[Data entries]

+ + +

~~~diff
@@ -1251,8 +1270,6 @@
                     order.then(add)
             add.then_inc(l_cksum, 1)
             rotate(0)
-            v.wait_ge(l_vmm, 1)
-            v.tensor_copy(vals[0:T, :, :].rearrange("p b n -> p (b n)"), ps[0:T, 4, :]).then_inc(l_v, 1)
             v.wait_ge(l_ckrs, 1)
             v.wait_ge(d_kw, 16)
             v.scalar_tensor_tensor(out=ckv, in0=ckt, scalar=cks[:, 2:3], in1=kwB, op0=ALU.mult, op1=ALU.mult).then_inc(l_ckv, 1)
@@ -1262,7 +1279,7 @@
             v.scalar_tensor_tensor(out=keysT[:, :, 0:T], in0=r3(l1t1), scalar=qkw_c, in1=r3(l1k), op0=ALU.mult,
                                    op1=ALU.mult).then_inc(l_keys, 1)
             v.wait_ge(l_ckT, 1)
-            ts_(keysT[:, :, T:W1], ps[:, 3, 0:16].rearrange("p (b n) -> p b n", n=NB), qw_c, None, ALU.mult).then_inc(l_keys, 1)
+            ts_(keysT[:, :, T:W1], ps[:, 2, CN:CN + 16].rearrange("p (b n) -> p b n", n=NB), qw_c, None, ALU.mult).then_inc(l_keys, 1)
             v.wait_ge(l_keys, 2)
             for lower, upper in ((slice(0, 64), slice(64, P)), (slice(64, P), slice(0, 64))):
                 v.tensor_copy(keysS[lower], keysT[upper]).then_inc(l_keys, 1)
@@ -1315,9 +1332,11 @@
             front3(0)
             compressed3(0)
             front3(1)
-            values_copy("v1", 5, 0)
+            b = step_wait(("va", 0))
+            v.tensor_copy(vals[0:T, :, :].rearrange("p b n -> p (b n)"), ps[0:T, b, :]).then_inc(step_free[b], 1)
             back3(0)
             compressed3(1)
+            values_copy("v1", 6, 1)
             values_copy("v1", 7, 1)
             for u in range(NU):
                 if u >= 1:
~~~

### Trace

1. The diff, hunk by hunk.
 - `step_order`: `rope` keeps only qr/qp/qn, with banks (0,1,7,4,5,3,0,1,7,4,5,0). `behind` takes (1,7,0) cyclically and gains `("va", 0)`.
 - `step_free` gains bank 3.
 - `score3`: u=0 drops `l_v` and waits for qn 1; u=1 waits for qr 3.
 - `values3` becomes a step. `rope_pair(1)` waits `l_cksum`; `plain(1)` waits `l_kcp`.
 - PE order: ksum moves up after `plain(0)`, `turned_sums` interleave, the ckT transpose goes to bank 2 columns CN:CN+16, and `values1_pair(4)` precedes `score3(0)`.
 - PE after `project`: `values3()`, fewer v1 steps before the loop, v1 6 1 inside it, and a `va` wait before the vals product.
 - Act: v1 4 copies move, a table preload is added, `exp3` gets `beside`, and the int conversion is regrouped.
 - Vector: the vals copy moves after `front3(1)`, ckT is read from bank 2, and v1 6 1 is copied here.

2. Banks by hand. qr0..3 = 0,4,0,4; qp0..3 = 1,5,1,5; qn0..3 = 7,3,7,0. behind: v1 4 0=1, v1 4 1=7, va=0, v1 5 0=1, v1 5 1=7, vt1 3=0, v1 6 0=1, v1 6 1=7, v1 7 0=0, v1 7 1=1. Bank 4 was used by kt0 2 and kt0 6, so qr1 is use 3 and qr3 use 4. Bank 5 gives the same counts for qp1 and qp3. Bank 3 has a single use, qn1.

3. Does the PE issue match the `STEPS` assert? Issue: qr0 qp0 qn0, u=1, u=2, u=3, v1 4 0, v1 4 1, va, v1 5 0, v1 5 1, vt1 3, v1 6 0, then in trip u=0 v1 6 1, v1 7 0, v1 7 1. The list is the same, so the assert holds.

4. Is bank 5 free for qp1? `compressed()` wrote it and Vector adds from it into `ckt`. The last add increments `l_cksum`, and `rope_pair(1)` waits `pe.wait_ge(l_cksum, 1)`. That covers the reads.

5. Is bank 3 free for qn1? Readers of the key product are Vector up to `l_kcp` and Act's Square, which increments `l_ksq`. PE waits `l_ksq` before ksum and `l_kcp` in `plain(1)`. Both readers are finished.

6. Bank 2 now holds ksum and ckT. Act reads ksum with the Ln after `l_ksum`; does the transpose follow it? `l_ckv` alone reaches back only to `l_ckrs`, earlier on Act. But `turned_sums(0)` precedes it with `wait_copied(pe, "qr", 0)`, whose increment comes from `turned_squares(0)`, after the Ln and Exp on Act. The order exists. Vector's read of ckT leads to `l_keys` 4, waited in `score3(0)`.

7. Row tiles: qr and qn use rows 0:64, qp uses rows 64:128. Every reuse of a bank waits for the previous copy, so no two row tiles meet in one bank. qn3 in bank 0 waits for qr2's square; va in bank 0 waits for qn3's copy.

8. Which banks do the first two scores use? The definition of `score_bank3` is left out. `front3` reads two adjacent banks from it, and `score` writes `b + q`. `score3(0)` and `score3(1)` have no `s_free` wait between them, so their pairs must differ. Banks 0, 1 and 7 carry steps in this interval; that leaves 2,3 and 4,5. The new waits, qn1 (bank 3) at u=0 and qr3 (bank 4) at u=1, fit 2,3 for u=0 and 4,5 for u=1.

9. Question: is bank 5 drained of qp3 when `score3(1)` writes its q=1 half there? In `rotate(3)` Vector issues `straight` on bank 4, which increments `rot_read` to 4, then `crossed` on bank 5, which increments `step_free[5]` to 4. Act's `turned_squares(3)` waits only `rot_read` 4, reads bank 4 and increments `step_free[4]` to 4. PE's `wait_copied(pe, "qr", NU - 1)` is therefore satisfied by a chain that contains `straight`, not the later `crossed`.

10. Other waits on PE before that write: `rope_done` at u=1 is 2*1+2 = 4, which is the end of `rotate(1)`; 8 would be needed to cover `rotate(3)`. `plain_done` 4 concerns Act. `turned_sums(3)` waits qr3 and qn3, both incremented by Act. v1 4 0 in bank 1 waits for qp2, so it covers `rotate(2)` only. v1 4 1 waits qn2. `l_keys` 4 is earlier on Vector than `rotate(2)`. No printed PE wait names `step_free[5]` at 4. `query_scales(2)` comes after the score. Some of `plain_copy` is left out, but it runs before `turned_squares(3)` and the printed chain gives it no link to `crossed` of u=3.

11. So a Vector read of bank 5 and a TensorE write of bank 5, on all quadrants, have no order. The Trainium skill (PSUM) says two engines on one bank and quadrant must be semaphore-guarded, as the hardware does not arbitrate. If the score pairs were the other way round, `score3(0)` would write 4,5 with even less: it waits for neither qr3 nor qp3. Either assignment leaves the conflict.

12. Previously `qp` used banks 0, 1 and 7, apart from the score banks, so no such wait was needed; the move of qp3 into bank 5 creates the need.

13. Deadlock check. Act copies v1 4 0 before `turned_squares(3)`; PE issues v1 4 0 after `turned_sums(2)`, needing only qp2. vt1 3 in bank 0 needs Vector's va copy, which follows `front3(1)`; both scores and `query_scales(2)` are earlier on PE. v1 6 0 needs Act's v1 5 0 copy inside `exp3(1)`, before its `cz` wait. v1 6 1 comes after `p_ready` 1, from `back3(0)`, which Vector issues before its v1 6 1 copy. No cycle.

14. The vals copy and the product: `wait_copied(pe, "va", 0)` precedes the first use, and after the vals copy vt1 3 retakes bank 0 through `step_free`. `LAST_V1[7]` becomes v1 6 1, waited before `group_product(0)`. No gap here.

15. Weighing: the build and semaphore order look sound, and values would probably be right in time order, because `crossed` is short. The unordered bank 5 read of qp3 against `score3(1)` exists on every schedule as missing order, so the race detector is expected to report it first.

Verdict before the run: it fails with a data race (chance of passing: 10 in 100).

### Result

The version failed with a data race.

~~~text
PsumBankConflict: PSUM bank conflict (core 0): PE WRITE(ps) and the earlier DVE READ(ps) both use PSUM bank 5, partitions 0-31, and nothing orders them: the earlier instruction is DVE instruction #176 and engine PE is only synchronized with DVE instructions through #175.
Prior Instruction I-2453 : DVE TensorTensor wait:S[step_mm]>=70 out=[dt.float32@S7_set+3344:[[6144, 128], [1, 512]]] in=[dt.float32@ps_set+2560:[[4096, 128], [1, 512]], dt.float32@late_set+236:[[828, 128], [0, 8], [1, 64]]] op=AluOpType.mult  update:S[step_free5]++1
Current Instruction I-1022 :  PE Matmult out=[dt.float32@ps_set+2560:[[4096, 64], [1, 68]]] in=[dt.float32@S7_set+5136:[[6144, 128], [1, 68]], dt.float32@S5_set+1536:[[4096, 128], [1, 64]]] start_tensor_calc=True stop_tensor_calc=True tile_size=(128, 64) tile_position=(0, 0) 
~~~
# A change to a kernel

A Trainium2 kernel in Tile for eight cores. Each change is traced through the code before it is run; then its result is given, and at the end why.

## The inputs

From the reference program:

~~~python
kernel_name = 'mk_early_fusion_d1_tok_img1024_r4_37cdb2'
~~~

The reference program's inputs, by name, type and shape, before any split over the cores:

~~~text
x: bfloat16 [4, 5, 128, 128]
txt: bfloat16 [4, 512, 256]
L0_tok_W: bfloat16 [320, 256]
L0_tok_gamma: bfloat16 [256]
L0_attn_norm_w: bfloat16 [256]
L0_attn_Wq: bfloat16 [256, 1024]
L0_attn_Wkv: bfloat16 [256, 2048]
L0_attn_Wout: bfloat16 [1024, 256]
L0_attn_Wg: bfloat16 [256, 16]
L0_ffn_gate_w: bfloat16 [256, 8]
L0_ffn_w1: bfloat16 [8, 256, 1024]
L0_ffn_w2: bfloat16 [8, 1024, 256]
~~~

+ + +

PROBLEM TO SOLVE: Taking the lines above, repeat exactly those from the line that contains "becomes a step." through the line that contains "- PE order: ksum", and both of those lines as well. Include nothing else.

WRITTEN SOLUTION:
 - `values3` becomes a step. `rope_pair(1)` waits `l_cksum`; `plain(1)` waits `l_kcp`.
 - PE order: ksum moves up after `plain(0)`, `turned_sums` interleave, the ckT transpose goes to bank 2 columns CN:CN+16, and `values1_pair(4)` precedes `score3(0)`.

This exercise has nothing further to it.